TREND MICRO SECURITY PREDICTIONS FOR 2022
2021 marked a turning point for organizations big and small, as the ongoing lockdown drove many to
expedite their digital transformations and embrace hybrid work models. Now, well over a year into
the Covid-19 pandemic, these companies must prepare to shift gears once again as the world finds
its footing in yet another new normal — one that prioritizes the hybrid work model and is, hopefully,
at the tail end of the global health crisis.
1
Malicious actors are poised to move in on the opportunities arising from a business landscape
still in flux. New pain points are bound to arise as the push for digital transformations continues to
redefine organizations’ attack surfaces. However, companies will be prepared to curb these threats
by hardening their defenses with a multitude of tools and best practices.
Coming into 2022, emerging threats will continue to test the resilience of supply chains around the
world.
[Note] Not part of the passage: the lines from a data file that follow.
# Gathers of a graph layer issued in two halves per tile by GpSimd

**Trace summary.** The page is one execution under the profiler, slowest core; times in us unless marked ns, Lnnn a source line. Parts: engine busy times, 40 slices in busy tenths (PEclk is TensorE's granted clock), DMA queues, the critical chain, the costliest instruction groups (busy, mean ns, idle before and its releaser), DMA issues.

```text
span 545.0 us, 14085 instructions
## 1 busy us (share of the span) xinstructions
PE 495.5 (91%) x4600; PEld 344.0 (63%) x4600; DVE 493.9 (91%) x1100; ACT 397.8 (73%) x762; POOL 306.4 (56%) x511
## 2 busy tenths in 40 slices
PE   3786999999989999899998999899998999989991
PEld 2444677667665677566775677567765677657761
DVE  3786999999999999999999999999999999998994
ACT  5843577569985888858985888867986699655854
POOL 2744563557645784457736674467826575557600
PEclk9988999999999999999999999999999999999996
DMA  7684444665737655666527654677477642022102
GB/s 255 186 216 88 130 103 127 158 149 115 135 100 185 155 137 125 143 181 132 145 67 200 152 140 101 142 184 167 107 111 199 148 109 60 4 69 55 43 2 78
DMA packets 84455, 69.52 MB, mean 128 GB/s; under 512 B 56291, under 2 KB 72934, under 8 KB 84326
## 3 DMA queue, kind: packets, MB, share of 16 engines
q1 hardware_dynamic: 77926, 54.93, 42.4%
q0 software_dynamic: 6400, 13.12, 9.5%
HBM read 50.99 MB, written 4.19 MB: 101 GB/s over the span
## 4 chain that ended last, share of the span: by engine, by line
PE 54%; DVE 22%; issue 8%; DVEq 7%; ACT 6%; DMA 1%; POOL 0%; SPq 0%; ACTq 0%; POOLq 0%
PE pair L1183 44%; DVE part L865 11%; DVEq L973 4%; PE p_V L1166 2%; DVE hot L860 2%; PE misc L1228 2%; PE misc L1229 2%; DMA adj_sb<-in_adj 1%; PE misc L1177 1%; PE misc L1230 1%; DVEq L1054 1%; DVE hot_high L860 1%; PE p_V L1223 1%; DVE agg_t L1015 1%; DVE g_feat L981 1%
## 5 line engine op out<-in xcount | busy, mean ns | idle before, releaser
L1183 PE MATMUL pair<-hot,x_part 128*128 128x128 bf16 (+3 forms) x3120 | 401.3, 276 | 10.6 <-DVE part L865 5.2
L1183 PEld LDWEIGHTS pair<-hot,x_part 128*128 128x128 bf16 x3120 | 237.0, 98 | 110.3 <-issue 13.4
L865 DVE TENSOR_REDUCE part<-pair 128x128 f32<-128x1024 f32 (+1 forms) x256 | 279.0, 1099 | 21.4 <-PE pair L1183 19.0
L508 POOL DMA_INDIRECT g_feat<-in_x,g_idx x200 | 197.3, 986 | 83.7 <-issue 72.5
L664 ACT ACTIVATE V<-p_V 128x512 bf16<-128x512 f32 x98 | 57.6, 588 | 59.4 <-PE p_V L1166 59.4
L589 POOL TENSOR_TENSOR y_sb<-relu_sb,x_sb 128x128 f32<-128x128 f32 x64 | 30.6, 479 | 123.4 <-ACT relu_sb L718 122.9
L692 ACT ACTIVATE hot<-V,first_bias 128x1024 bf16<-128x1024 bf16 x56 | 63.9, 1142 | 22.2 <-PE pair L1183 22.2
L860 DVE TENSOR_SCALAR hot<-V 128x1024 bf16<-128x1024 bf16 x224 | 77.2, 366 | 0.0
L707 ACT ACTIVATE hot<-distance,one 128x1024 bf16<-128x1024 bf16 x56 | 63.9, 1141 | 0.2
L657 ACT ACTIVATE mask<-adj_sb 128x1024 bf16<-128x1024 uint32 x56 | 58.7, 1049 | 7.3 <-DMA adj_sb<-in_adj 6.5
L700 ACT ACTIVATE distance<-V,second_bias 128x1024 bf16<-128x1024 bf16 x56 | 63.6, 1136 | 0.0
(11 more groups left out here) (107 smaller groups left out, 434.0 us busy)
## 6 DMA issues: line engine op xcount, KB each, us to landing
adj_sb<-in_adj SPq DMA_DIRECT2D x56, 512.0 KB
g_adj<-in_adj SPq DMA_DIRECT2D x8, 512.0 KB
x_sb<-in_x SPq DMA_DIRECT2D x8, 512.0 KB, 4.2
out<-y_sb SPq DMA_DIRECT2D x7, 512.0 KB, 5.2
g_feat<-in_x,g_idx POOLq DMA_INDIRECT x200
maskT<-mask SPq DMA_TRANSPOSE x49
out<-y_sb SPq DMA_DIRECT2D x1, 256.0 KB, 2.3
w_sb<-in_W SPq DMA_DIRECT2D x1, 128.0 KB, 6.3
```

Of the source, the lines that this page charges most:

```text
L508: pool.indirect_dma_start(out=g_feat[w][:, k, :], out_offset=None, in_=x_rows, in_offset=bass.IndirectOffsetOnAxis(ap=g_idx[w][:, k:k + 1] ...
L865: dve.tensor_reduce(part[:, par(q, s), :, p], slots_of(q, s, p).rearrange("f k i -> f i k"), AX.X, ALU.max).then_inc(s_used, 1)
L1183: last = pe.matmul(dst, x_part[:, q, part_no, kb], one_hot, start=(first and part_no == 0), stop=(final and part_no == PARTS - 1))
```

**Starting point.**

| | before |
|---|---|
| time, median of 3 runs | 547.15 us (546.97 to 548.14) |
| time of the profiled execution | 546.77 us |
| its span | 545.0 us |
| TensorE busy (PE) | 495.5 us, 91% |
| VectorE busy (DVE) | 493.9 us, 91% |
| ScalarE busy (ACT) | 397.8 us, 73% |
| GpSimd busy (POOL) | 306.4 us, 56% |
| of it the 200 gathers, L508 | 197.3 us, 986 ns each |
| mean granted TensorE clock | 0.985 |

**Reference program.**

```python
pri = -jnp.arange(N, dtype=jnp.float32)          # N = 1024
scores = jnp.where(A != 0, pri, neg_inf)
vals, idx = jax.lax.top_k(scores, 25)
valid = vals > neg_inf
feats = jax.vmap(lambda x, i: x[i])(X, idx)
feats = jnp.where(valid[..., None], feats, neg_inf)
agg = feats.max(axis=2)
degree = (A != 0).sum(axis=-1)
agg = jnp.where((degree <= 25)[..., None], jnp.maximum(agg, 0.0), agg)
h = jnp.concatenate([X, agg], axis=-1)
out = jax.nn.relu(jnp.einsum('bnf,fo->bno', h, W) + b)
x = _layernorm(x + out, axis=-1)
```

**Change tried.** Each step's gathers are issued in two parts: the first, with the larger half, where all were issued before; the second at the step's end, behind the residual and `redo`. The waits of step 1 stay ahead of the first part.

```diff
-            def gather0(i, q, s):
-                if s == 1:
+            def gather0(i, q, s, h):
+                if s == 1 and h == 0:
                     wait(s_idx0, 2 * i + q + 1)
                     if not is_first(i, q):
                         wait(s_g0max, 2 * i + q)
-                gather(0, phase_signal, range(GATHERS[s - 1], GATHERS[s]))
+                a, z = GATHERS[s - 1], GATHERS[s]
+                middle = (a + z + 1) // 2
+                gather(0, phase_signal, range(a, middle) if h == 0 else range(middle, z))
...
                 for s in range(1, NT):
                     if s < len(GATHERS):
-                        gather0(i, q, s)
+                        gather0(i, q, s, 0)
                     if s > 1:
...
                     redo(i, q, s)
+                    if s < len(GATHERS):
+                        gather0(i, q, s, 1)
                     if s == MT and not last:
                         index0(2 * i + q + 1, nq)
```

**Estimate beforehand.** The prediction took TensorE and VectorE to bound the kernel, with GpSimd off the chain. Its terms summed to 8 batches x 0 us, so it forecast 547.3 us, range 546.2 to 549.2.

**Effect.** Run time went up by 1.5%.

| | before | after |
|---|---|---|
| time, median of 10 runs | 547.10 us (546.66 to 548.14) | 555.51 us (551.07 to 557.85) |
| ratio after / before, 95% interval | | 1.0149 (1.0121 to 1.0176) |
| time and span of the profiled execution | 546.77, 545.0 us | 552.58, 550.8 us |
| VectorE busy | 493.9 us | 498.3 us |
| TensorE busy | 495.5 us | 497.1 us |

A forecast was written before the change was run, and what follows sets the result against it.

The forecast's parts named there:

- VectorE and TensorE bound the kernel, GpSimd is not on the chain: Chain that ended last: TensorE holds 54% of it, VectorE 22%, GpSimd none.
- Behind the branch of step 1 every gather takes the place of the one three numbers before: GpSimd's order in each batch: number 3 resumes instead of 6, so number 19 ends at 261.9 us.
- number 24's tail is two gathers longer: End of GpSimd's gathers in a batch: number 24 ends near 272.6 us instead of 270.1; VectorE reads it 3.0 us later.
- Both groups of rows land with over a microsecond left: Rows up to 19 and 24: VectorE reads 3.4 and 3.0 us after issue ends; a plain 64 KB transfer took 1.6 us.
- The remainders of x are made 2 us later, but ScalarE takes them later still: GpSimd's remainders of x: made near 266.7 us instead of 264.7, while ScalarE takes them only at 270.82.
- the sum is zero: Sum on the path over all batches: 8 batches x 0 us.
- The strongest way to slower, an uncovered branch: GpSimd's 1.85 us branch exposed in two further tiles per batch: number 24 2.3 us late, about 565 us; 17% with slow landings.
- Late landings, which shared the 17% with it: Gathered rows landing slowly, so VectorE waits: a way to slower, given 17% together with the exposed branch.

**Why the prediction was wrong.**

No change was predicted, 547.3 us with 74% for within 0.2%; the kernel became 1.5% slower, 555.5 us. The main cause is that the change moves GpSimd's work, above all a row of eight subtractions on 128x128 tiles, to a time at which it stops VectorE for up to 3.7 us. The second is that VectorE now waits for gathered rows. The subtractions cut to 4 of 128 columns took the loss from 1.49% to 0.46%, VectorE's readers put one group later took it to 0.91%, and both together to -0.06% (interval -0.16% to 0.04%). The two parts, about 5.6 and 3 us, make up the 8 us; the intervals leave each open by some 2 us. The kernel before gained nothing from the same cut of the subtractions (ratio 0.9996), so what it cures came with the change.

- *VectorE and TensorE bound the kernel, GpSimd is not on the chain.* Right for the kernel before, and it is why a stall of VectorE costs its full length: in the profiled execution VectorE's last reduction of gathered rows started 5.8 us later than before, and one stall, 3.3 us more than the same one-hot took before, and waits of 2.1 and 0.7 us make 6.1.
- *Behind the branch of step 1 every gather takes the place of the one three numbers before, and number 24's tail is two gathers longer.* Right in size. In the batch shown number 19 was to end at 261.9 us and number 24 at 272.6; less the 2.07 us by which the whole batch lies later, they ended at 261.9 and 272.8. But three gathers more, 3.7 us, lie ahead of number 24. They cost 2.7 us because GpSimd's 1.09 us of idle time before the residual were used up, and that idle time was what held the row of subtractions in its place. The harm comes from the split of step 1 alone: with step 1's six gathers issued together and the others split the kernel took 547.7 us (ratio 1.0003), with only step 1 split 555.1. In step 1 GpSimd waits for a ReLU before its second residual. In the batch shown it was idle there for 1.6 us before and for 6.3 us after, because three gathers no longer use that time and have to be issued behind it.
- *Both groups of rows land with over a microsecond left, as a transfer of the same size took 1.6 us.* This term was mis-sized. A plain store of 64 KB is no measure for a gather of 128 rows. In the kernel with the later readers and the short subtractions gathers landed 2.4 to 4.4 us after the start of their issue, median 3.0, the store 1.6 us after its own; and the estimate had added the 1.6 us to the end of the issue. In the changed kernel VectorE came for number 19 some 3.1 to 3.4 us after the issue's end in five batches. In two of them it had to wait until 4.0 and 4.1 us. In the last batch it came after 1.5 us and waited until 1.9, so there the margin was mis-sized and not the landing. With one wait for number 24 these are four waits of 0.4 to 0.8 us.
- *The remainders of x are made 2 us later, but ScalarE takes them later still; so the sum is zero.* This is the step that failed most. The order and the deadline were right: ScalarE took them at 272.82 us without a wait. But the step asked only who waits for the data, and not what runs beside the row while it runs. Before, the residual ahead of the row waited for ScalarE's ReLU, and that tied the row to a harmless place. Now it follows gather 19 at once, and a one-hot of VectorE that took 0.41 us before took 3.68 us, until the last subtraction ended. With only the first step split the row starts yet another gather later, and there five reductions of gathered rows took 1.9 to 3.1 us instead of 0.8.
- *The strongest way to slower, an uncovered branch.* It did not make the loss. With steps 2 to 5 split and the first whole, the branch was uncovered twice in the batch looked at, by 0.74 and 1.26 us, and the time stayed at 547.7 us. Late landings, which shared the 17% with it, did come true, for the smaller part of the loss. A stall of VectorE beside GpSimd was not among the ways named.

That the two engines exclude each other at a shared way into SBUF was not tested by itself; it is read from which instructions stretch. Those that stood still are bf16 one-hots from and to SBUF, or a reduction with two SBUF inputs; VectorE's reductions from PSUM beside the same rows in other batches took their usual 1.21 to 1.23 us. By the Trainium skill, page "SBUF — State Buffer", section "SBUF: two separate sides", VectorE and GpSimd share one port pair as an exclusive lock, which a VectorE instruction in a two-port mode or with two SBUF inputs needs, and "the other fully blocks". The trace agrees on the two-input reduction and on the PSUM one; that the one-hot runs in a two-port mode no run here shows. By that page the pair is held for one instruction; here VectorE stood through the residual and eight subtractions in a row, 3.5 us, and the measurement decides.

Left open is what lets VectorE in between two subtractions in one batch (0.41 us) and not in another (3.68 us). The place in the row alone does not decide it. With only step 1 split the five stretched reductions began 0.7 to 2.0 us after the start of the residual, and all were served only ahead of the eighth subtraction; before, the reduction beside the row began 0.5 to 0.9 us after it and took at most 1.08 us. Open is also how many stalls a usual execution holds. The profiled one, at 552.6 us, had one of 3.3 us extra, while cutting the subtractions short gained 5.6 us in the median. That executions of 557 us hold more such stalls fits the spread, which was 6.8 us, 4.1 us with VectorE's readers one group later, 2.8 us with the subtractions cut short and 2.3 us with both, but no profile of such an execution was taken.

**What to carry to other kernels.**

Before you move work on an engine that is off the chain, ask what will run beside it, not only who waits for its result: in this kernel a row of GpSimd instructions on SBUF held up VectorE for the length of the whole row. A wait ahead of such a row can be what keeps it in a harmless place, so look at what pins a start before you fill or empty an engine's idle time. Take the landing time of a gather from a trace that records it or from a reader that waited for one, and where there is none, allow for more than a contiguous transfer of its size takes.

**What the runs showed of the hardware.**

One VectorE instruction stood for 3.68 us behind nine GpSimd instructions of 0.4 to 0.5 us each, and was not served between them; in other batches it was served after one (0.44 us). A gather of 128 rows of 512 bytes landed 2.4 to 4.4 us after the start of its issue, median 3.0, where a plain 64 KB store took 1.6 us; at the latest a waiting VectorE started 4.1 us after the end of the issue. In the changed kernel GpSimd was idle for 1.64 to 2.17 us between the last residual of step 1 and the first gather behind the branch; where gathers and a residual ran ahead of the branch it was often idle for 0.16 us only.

The fourfold extortion model that has been gaining popularity among malicious actors will
spell operational disruptions with far-reaching impact not only on the victims themselves but on
their customers and partners as well.
Cloud adopters will need to shore up their defenses on multiple fronts, especially if they are to
weather attacks from actors intent on both using tried-and-true methodologies and innovating
by following new technology trends. The introduction of new cryptocurrencies in 2022 will require
security teams to stay on top of any cybercriminals attempting to infiltrate and abuse corporate
resources for their cloud-computing capabilities. We also expect malicious actors to increasingly
target build systems and developer credentials as points of entry to cloud services and applications.
Consequently, developers will have to ensure that their credentials stay out of reach of attackers
looking to compromise their systems.
We expect an unprecedented number of vulnerabilities to be unearthed in the year ahead as a result
of more vulnerability hunters looking to collect big bug bounties and of increased media attention
on vulnerabilities. We foresee this leading to a surge in zero-day exploits that will beat 2021’s record-
setting number of zero-day exploits in active use.
2
The patch gap will leave unprotected enterprises
at the mercy of malicious actors eager to home in on any weak spots in IT infrastructures by stacking
multiple vulnerabilities to create new, multiplatform threats.